Do I Need a Solicitor To Sell My House?

You are not legally required to use a solicitor when selling your house in the UK. However, it is highly recommended that you do so. The process of selling a house can be complex, and there are a number of legal documents that need to be completed. A solicitor can help to ensure that the process runs smoothly and help to protect your interests.
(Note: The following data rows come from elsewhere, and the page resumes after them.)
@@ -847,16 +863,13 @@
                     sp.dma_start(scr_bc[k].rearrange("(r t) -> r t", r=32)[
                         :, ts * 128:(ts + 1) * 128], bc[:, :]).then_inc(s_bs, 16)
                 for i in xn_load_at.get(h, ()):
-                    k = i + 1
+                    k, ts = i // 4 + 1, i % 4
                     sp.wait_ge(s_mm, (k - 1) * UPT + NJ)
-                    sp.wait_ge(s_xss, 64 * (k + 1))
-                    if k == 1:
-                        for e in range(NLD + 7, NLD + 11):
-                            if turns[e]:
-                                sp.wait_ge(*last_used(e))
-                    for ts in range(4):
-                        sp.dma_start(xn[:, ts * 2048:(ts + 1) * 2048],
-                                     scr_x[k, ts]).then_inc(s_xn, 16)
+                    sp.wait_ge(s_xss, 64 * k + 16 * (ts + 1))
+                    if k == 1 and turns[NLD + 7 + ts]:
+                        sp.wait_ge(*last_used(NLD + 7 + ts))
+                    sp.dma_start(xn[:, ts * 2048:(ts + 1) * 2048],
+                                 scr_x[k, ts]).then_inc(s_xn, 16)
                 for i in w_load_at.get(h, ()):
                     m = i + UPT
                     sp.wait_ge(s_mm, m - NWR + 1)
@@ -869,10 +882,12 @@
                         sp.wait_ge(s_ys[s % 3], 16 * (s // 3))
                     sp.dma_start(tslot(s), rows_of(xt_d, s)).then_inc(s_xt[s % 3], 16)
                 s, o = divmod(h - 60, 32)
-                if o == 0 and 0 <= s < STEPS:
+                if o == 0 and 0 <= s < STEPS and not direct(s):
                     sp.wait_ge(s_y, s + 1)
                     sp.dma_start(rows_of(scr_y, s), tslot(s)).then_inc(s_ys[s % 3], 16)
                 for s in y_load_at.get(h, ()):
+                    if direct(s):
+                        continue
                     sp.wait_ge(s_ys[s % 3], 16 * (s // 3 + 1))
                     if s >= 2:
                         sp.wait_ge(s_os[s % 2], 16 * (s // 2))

When you instruct a conveyancer when selling a property, you expect them to:

  1. Draft and negotiate the contract: The contract is a legal document that sets out the terms of the sale. It is important that this document is accurately drafted to protect your interests. Your conveyancer will be able to negotiate with the buyer’s conveyancer to ensure that the contract is fair.
  2. Arrange for a property survey: A property survey is an important step in the selling process. It can reveal any structural problems with the property that could impact the sale. Your conveyancer can arrange for a survey to be carried out, and they will also be able to negotiate with the buyer’s conveyancer if any problems are found.
  3. Handle the transfer of funds:The transfer of funds is one of the most important aspects of the sale. Your conveyancer will ensure that the funds are transferred safely and securely, and they will also chase up any late payments.
  4. Exchange contracts: Once the contract is agreed upon, it needs to be exchanged. This is a legal process that confirms the sale. Your conveyancer will exchange contracts with the buyer’s conveyance, and they will also arrange for the completion date to be set.
  5. Complete the sale: On the completion date, the ownership of the property will be transferred to the buyer. Your conveyancer will ensure that all the relevant paperwork is completed, and they will also transfer the funds to the buyer.
  6. Deal with stamp duty: Stamp duty is a tax that is payable on the purchase of a property. Your conveyancer will calculate the amount of stamp duty that is due and ensure that it is paid to the relevant authority.
  7. Deal with the Land Registry: The Land Registry is a government body that keeps records of all property ownership in the UK. Your conveyancer will update the Land Registry to show that the property has been sold, and they will also notify the local authority.
  8. Prepare transfer documents:Once the sale has been completed, your conveyancer will prepare the transfer documents. These documents need to be signed by both the buyer and the seller, and they need to be sent to the Land Registry.
  9. Deal with the mortgage: If you have a mortgage on the property, your conveyancer will arrange for the mortgage to be paid off. They will also notify the mortgage lender that the property has been sold.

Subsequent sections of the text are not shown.